Saturday, October 7, 2017

Memories of Mother

The best thing I remember about my mother is that she was a great listener. (I wish I could listen half as well!) She always had time to listen to me, and it wasn't always easy.

I learned from her example to take a sympathetic view of people. (She even felt sorry for Nixon!) That's probably the most important thing she did for me.

I must also mention that she was well-read.  She liked to talk about people like Samuel Johnson and Abraham Lincoln. (She was also sympathetic toward Lincoln's unbalanced wife.) I'd come home from the university library and tell her the latest things written by columnists in the British magazine The Spectator.  There was "High Life" written by the shameless millionaire Taki Theodoracopolous (he once came on The Oprah Winfrey Show as a man who preferred younger women!); "Low Life" by sportswriter Jeffrey Bernard; and "Long Life" by Nigel Nicholson, son of writers Harold Nicholson and Vita Sackville-West, who became an MP and publisher.  I liked telling her what they'd written, and she liked hearing it.

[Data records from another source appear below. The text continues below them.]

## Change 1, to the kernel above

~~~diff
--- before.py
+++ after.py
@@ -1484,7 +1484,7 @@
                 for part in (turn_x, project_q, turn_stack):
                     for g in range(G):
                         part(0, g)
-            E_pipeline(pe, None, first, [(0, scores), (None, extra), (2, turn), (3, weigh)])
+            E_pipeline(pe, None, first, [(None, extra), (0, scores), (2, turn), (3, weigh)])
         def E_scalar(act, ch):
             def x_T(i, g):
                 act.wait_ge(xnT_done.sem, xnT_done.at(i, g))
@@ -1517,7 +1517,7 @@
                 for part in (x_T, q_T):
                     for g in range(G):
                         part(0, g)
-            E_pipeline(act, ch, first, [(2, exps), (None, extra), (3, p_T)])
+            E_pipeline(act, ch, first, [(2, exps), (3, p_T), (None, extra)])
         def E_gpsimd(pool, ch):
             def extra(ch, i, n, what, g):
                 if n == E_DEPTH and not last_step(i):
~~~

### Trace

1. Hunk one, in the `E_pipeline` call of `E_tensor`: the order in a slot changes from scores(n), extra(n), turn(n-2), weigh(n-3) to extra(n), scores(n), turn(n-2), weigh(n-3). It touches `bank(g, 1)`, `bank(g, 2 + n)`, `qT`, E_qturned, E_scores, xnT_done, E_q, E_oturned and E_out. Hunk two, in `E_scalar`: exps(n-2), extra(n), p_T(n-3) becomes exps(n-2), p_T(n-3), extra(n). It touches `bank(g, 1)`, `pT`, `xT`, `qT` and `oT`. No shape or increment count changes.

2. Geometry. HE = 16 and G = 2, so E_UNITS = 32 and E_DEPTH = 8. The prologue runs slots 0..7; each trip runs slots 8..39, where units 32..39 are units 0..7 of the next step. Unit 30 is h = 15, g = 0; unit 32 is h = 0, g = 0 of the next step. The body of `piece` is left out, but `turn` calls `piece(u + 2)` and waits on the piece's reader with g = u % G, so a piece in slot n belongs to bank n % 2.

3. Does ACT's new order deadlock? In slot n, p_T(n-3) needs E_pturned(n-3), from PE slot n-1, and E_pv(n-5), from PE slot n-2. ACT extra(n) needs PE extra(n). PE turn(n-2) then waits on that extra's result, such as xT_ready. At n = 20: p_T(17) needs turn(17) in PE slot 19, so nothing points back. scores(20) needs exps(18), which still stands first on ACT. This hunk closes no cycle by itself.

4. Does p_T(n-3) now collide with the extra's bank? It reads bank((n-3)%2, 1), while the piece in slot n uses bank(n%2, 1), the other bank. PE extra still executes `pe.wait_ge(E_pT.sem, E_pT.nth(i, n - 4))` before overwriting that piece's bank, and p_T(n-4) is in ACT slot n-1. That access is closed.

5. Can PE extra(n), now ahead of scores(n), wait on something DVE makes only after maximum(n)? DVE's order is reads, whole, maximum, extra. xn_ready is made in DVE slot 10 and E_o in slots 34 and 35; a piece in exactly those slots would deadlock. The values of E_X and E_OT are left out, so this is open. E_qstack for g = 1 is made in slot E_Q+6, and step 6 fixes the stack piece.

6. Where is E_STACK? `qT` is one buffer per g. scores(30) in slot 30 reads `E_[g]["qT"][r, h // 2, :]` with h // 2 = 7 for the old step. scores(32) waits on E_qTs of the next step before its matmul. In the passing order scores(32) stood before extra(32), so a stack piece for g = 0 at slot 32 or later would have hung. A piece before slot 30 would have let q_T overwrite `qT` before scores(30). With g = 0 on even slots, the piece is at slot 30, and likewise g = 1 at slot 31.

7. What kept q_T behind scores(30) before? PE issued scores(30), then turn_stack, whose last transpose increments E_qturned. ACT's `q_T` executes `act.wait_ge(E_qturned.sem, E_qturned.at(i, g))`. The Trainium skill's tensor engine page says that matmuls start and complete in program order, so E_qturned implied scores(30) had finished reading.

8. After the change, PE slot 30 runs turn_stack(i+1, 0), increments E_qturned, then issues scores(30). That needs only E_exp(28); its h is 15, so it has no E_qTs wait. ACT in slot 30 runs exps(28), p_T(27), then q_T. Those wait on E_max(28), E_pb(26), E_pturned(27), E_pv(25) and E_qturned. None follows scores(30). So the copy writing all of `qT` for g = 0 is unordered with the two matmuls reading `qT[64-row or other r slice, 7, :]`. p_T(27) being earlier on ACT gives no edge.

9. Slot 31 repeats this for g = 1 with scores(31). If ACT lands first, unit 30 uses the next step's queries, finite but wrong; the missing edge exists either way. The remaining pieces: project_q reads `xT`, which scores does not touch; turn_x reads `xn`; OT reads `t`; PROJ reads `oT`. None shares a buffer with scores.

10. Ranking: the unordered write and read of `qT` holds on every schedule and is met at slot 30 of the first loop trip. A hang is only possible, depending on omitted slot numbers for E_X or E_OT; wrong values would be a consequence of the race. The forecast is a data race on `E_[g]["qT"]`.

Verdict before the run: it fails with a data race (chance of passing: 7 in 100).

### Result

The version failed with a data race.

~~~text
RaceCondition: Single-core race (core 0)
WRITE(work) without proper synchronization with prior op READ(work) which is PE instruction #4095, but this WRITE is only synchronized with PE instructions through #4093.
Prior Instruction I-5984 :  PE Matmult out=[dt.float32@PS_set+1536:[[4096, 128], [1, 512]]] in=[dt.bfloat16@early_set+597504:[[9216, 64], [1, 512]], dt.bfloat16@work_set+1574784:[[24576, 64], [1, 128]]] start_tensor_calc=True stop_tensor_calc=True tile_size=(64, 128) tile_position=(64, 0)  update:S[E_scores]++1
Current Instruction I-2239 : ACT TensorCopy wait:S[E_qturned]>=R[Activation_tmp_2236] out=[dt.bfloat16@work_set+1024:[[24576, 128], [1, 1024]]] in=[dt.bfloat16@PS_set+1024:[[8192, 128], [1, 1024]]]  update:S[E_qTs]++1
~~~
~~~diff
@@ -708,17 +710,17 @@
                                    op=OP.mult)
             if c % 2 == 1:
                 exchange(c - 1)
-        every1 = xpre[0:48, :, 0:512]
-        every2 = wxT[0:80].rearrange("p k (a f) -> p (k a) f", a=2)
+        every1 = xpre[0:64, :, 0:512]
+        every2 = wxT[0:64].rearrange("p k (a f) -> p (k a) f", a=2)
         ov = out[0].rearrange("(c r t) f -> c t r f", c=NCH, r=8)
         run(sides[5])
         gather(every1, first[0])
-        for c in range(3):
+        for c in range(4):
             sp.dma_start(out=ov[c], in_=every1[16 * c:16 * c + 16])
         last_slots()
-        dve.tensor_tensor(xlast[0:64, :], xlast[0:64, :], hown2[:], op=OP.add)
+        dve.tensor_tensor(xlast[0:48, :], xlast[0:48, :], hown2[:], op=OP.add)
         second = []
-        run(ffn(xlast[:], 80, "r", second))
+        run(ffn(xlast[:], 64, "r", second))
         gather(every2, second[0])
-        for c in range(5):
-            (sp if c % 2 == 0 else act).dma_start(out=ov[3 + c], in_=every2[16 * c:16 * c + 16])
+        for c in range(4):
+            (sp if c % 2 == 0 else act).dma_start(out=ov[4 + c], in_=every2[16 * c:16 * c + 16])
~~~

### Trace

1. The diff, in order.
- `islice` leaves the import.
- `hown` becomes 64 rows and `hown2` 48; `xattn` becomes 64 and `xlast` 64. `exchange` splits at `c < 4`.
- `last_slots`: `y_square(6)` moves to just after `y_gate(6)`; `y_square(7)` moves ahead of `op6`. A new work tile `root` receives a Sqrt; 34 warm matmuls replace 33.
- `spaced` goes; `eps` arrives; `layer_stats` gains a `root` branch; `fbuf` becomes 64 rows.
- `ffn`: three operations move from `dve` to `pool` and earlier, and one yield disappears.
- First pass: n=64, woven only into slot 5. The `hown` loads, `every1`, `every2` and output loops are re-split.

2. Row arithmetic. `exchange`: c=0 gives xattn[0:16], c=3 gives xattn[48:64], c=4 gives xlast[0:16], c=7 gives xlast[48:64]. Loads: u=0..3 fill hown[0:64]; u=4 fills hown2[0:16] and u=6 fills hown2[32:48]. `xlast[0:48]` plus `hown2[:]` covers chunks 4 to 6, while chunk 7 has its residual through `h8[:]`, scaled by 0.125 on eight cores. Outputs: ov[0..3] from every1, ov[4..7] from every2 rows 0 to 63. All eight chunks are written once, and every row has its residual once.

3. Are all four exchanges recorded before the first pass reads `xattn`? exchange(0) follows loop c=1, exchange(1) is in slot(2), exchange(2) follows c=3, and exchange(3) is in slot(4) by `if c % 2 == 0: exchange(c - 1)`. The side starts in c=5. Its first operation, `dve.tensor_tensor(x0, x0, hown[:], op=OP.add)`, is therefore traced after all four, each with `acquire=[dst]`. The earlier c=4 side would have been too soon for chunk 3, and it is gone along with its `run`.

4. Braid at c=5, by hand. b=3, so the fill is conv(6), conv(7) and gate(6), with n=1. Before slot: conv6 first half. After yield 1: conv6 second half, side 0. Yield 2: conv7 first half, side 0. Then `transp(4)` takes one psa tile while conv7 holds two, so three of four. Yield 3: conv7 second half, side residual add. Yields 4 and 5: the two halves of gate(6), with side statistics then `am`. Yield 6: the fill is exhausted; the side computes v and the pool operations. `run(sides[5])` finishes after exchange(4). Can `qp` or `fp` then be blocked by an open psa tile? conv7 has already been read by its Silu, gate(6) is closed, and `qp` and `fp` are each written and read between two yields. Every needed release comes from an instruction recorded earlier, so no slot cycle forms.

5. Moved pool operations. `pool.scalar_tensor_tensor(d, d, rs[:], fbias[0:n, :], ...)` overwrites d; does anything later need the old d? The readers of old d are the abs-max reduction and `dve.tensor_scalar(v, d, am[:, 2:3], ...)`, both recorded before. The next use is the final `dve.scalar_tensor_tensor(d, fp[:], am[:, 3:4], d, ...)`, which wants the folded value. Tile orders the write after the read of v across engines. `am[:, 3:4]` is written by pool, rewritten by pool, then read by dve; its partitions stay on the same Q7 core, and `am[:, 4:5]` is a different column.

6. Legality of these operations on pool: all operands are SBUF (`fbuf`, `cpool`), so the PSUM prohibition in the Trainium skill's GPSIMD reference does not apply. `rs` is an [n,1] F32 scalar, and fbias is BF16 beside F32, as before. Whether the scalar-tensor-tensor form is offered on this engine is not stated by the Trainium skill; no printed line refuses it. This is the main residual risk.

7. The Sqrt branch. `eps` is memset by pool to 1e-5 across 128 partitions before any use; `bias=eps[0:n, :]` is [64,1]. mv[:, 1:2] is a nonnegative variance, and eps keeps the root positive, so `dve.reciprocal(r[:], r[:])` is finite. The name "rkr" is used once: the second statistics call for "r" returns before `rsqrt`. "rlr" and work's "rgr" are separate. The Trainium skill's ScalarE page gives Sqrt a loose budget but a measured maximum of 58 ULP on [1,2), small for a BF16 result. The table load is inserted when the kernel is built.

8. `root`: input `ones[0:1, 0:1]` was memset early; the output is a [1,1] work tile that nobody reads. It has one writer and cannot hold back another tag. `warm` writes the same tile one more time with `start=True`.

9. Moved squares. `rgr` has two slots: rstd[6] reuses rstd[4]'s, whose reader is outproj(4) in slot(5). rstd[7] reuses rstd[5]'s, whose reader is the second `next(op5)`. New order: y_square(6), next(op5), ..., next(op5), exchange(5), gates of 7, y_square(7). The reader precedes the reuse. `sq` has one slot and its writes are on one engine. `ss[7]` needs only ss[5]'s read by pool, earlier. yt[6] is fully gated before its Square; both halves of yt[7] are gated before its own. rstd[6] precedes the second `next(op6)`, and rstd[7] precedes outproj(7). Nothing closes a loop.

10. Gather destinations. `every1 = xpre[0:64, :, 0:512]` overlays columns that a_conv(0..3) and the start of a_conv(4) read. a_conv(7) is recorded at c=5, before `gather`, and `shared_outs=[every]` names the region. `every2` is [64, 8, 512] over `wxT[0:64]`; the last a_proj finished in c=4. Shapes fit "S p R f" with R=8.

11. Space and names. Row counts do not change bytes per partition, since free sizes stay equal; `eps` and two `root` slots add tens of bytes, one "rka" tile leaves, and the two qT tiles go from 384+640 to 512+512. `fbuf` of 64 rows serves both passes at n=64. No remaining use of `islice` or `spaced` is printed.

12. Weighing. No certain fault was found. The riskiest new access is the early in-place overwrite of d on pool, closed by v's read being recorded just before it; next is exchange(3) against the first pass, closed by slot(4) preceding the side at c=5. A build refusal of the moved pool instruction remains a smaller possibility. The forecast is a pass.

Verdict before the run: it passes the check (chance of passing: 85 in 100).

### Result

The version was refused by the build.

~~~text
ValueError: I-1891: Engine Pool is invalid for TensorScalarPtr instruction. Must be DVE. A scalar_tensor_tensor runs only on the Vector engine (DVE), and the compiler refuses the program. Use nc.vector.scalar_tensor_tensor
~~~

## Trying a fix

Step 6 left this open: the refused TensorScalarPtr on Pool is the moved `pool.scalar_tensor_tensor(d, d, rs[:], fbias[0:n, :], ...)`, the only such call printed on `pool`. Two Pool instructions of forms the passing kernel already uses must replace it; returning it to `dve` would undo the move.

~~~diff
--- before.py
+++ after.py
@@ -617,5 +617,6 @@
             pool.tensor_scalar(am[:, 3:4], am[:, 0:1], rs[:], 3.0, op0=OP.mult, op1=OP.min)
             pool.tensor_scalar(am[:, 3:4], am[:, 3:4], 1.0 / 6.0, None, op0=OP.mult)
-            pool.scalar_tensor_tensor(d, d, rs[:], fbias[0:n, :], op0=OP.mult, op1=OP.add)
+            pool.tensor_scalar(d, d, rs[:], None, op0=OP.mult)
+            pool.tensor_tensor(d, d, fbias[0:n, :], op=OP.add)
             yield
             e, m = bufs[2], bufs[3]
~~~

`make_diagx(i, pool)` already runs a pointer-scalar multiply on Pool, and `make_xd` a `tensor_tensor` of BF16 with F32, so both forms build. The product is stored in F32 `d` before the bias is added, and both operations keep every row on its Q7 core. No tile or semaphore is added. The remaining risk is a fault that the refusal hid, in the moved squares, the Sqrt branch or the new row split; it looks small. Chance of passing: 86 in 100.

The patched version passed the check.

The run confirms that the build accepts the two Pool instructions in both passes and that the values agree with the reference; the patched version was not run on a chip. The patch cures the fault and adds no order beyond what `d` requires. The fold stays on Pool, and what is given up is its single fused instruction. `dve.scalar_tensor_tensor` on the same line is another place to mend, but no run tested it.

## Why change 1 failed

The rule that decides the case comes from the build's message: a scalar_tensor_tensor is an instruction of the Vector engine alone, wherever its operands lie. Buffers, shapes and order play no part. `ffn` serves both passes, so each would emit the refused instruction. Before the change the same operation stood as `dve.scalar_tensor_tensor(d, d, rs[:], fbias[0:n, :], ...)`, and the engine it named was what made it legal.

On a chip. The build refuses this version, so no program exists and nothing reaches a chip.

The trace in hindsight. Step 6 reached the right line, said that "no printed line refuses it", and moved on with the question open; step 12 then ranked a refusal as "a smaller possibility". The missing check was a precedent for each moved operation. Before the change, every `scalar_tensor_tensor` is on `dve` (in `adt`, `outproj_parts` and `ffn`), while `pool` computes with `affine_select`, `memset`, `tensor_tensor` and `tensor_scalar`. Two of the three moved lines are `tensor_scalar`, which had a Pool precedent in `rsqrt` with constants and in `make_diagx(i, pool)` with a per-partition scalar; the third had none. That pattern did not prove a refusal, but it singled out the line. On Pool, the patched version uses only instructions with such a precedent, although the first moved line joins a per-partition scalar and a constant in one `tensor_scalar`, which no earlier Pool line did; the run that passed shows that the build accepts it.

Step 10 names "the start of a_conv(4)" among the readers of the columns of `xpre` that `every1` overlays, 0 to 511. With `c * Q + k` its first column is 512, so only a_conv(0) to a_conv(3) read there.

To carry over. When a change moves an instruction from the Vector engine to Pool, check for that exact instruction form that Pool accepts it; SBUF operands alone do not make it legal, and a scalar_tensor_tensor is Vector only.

She also told me a lot of stories about her Cape Breton youth. Like the time she was in a candy store with her sister, my aunt Alma, and said, "Let's get ten cents of this!" Alma said, "Ten cents, me eyeball!" A grownup overheard them and the next time he met them he repeated "Ten cents, me eyeball!"

I joined this memoir group shortly after her death, and I really with I could tell her some of the stories I've heard here!  I know she'd be interested in them.